- Location in Pinellas County and the state of Florida
- Coordinates: 27°54′40″N 82°42′53″W﻿ / ﻿27.91111°N 82.71472°W
- Country: United States
- State: Florida
- County: Pinellas

Area
- • Total: 0.85 sq mi (2.21 km^{2})
- • Land: 0.85 sq mi (2.20 km^{2})
- • Water: 0.0039 sq mi (0.01 km^{2})
- Elevation: 16 ft (4.9 m)

Population (2020)
- • Total: 5,018
- • Density: 5,909.0/sq mi (2,281.47/km^{2})
- Time zone: UTC-5 (Eastern (EST))
- • Summer (DST): UTC-4 (EDT)
- ZIP Code: 33760
- Area code: 727
- FIPS code: 12-67462
- GNIS feature ID: 2402873

= South Highpoint, Florida =

South Highpoint is a census-designated place (CDP) in Pinellas County, Florida, United States. As of the 2020 census, South Highpoint had a population of 5,018.
==Geography==
South Highpoint is located within the unincorporated community of Highpoint, it is adjacent to the city of Largo.

According to the United States Census Bureau, the CDP has a total area of 2.6 sqkm, all land.

==Demographics==

Historical population
| Census | Pop. | Note | %± |
| 2000 | 8,839 |  | — |
| 2010 | 5,195 |  | −41.2% |
| 2020 | 5,018 |  | −3.4% |
source:

===2020 census===
As of the 2020 census, South Highpoint had a population of 5,018. The median age was 33.8 years. 28.1% of residents were under the age of 18 and 9.7% of residents were 65 years of age or older. For every 100 females there were 104.0 males, and for every 100 females age 18 and over there were 100.6 males age 18 and over.

100.0% of residents lived in urban areas, while 0.0% lived in rural areas.

There were 1,779 households in South Highpoint, of which 37.2% had children under the age of 18 living in them. Of all households, 33.5% were married-couple households, 24.4% were households with a male householder and no spouse or partner present, and 30.9% were households with a female householder and no spouse or partner present. About 25.4% of all households were made up of individuals and 8.1% had someone living alone who was 65 years of age or older.
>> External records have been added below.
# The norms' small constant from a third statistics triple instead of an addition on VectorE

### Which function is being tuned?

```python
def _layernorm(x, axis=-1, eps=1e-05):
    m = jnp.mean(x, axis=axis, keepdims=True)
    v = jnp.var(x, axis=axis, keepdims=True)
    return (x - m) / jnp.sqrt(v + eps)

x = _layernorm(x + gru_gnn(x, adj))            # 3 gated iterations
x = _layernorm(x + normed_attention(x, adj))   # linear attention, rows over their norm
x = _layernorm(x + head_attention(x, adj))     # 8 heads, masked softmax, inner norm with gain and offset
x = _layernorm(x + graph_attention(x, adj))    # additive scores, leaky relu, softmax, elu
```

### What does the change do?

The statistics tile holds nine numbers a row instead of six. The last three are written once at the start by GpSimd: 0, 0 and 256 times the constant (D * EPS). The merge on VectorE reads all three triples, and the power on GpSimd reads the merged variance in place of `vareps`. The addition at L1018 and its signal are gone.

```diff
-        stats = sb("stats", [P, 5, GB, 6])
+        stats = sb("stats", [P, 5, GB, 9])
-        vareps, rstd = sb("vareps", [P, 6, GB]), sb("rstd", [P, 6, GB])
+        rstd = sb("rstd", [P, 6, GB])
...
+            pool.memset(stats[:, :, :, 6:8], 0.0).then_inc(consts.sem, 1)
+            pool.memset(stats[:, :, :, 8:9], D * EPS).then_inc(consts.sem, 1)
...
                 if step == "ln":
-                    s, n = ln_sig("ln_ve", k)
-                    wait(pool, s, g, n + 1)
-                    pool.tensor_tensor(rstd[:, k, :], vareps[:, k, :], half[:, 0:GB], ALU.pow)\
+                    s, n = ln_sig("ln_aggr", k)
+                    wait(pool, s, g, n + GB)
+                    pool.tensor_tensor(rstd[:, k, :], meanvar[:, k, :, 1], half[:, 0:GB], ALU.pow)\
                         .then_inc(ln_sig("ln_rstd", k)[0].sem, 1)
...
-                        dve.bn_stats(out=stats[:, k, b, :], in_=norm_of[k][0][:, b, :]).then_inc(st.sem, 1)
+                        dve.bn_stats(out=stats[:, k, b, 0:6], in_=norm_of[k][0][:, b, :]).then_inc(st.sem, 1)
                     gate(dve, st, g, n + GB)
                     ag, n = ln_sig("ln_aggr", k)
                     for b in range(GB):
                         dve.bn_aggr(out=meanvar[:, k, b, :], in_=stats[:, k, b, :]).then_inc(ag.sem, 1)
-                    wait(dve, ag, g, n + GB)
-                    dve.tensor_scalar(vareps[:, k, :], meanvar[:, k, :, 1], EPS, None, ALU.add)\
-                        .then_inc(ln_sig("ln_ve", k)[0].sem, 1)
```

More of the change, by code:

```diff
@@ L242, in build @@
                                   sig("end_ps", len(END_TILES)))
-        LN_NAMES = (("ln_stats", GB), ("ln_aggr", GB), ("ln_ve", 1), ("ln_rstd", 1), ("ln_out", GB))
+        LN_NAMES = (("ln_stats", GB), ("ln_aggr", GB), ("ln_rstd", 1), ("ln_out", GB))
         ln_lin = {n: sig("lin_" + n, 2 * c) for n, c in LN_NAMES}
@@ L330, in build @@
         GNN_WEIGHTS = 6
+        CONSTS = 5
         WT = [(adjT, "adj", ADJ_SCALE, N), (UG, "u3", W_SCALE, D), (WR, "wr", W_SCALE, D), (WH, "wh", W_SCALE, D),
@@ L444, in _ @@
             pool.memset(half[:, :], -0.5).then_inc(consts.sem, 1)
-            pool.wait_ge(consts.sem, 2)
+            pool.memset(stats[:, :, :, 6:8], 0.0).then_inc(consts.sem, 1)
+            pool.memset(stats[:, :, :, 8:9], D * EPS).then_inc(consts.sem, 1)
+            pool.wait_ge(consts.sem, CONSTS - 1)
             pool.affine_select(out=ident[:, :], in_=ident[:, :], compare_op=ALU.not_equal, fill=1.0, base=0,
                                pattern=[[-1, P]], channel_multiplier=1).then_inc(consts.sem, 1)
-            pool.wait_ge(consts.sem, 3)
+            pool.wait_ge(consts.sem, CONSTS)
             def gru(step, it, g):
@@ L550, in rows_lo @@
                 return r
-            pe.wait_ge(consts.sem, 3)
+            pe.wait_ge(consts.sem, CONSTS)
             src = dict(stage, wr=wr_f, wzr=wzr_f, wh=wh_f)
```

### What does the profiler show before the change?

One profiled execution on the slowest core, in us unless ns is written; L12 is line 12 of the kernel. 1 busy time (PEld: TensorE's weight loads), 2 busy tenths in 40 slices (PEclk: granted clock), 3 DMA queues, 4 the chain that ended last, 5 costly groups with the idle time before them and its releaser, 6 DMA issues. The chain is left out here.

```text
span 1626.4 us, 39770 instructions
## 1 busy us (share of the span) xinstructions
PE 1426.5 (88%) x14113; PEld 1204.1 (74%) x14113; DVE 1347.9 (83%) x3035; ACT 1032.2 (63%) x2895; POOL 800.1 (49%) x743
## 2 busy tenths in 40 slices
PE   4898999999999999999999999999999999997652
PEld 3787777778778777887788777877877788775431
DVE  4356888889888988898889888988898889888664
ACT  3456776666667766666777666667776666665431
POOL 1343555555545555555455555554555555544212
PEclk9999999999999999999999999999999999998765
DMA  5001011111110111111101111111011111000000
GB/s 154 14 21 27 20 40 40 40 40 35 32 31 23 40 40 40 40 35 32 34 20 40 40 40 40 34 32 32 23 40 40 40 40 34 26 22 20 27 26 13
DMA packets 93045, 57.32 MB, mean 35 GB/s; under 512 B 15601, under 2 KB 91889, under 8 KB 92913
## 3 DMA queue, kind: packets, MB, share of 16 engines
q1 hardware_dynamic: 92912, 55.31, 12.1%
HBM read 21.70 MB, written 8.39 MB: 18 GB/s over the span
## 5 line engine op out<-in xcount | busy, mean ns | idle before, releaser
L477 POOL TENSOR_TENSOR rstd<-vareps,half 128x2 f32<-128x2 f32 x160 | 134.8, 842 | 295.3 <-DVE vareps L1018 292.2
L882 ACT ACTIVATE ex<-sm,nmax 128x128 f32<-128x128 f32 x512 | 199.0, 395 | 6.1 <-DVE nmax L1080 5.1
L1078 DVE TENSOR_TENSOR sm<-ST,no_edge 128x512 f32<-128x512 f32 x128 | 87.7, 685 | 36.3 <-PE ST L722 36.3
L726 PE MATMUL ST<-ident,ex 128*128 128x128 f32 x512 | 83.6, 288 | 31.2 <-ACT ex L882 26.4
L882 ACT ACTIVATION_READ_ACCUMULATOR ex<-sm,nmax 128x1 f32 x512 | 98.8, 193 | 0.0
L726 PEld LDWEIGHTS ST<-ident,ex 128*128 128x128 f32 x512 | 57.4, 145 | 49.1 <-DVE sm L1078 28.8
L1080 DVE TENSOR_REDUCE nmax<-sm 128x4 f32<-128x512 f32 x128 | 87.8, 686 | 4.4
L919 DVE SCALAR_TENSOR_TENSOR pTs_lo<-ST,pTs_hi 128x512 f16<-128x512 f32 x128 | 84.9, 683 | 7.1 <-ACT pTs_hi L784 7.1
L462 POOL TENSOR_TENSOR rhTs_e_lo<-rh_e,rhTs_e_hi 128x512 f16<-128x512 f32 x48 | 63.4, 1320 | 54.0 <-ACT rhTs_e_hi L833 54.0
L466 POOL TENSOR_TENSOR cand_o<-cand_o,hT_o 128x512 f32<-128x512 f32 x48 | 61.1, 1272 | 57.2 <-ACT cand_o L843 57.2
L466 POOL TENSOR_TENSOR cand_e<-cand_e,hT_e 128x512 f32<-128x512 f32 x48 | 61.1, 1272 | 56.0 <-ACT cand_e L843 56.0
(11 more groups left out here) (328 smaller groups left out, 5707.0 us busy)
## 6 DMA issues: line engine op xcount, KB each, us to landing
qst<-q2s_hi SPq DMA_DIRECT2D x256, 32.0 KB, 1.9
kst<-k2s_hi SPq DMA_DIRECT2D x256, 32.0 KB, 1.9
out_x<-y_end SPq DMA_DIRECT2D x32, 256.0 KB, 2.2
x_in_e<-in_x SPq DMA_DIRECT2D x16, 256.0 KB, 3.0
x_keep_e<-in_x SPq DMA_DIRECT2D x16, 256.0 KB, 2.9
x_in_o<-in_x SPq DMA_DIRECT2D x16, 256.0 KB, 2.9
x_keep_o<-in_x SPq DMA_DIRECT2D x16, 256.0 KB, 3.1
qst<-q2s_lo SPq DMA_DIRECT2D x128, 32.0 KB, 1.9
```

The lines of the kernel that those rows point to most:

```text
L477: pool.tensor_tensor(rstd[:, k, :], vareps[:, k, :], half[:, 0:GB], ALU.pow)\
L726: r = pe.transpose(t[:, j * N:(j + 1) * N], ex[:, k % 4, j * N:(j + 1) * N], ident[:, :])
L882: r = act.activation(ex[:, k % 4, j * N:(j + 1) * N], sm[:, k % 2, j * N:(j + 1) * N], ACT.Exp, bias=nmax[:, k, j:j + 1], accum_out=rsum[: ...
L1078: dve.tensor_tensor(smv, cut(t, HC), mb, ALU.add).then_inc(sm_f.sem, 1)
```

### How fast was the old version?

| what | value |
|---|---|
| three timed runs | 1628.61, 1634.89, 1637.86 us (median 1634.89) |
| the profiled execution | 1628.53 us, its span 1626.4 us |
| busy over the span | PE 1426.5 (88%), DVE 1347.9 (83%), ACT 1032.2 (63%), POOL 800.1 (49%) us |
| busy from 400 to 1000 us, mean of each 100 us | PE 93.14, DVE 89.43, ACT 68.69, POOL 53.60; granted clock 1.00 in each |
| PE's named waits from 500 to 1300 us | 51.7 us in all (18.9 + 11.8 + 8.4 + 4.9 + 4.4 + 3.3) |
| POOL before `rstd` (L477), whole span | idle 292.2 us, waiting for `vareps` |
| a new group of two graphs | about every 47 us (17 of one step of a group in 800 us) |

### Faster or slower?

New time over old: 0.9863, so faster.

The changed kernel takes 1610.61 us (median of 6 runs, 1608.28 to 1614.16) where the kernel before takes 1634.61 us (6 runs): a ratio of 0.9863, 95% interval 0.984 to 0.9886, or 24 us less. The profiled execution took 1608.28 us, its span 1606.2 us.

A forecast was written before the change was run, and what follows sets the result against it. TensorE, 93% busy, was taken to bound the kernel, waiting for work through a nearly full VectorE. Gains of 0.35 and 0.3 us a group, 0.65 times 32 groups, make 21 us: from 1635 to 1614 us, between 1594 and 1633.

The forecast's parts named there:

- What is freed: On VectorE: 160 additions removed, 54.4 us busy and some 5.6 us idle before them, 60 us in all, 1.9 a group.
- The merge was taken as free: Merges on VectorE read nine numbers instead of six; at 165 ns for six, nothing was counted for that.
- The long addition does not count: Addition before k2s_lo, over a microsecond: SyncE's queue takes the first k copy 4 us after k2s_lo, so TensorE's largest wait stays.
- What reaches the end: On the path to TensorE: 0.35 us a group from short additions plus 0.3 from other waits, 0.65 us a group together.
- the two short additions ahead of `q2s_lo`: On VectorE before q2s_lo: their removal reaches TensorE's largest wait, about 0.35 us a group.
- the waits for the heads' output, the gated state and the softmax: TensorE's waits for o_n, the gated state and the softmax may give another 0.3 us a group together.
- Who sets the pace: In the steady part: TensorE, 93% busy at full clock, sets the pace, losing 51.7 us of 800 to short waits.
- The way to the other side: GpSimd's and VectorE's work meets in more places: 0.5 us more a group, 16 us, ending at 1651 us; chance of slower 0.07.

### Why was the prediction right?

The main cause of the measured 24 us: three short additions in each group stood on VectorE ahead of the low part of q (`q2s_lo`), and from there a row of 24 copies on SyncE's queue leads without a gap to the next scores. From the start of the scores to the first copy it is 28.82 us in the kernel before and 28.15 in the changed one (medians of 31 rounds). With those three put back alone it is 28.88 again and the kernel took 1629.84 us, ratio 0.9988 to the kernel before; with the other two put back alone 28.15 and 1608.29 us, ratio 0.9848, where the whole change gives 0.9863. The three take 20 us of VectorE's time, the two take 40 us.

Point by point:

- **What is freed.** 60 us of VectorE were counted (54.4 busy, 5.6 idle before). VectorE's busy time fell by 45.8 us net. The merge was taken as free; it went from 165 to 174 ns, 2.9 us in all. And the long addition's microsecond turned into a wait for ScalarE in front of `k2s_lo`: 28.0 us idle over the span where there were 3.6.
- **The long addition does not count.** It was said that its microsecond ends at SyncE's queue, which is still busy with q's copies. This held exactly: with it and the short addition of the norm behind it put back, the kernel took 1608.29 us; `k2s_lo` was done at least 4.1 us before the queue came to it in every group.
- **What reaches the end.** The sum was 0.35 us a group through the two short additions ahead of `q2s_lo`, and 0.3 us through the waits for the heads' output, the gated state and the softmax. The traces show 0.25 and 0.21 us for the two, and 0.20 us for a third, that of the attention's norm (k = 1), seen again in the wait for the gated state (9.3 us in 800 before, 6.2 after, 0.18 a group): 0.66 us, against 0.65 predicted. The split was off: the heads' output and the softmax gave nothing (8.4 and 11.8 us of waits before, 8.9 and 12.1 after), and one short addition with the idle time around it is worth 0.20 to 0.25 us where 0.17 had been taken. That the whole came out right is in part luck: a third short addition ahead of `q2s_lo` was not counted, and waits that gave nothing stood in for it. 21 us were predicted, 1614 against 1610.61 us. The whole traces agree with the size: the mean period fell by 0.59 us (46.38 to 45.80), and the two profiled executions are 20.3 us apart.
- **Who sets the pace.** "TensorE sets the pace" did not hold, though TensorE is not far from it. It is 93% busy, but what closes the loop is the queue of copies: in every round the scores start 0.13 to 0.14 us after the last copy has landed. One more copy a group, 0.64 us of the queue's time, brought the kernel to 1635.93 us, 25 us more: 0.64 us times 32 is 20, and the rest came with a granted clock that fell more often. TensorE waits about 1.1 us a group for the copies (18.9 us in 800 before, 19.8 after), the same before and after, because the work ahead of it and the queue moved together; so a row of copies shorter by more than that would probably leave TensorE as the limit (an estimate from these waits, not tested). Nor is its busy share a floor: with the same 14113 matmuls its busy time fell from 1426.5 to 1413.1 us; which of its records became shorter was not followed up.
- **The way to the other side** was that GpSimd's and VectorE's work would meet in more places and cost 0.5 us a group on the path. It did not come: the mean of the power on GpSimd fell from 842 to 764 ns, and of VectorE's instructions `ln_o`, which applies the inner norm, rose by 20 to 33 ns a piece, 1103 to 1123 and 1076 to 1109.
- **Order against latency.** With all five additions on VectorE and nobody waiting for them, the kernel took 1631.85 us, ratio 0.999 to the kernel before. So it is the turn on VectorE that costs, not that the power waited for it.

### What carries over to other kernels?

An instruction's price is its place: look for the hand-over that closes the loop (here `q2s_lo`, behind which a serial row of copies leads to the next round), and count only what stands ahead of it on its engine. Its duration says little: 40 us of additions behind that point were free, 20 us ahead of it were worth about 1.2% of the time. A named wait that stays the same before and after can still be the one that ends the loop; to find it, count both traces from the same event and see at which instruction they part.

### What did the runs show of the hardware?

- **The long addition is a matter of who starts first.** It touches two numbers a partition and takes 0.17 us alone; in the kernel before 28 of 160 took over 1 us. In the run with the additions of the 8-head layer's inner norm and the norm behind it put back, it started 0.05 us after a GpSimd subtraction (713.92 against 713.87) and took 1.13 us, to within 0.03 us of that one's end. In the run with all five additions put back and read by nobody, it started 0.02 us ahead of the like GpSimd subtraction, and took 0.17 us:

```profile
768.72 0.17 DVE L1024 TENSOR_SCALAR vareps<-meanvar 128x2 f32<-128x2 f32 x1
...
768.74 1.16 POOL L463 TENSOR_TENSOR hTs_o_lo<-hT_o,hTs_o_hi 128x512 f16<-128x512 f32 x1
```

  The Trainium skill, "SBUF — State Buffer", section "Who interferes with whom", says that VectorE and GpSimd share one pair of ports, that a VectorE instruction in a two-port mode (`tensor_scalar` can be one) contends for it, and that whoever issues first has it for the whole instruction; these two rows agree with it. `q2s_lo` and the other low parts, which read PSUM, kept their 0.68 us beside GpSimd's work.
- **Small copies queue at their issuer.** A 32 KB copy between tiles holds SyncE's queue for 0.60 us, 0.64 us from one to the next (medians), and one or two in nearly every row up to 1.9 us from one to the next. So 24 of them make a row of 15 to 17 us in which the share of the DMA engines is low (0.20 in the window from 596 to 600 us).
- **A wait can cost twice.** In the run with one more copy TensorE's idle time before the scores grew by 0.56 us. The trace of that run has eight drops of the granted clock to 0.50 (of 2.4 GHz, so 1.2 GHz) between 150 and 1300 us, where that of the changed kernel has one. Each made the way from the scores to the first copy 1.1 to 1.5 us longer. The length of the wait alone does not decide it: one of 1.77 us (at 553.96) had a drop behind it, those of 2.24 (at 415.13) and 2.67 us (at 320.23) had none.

There were 1,905 housing units, of which 6.6% were vacant. The homeowner vacancy rate was 2.4% and the rental vacancy rate was 6.7%.

Racial composition as of the 2020 census
| Race | Number | Percent |
|---|---|---|
| White | 2,319 | 46.2% |
| Black or African American | 632 | 12.6% |
| American Indian and Alaska Native | 54 | 1.1% |
| Asian | 295 | 5.9% |
| Native Hawaiian and Other Pacific Islander | 16 | 0.3% |
| Some other race | 999 | 19.9% |
| Two or more races | 703 | 14.0% |
| Hispanic or Latino (of any race) | 1,806 | 36.0% |

===2000 census===
As of the census of 2000, there were 8,839 people, 2,136 households, and 1,386 families residing in the CDP. The population density was 1,565.5/km^{2} (4,062.9/mi^{2}). There were 2,354 housing units at an average density of 416.9/km^{2} (1,082.0/mi^{2}). The racial makeup of the CDP was 67.96% White, 23.25% African American, 0.43% Native American, 3.62% Asian, 0.07% Pacific Islander, 2.92% from other races, and 1.75% from two or more races. Hispanic or Latino of any race were 9.27% of the population.

There were 2,136 households, out of which 37.1% had children under the age of 18 living with them, 38.7% were married couples living together, 19.9% had a female householder with no husband present, and 35.1% were non-families. 24.7% of all households were made up of individuals, and 4.4% had someone living alone who was 65 years of age or older. The average household size was 2.64 and the average family size was 3.13.

In the CDP, the population was spread out, with 20.9% under the age of 18, 13.5% from 18 to 24, 43.9% from 25 to 44, 17.2% from 45 to 64, and 4.4% who were 65 years of age or older. The median age was 32 years. For every 100 females, there were 165.1 males. For every 100 females age 18 and over, there were 181.4 males.

The median income for a household in the CDP was $29,440, and the median income for a family was $30,136. Males had a median income of $25,000 versus $21,230 for females. The per capita income for the CDP was $9,519. About 21.4% of families and 22.2% of the population were below the poverty line, including 34.5% of those under age 18 and 21.1% of those age 65 or over.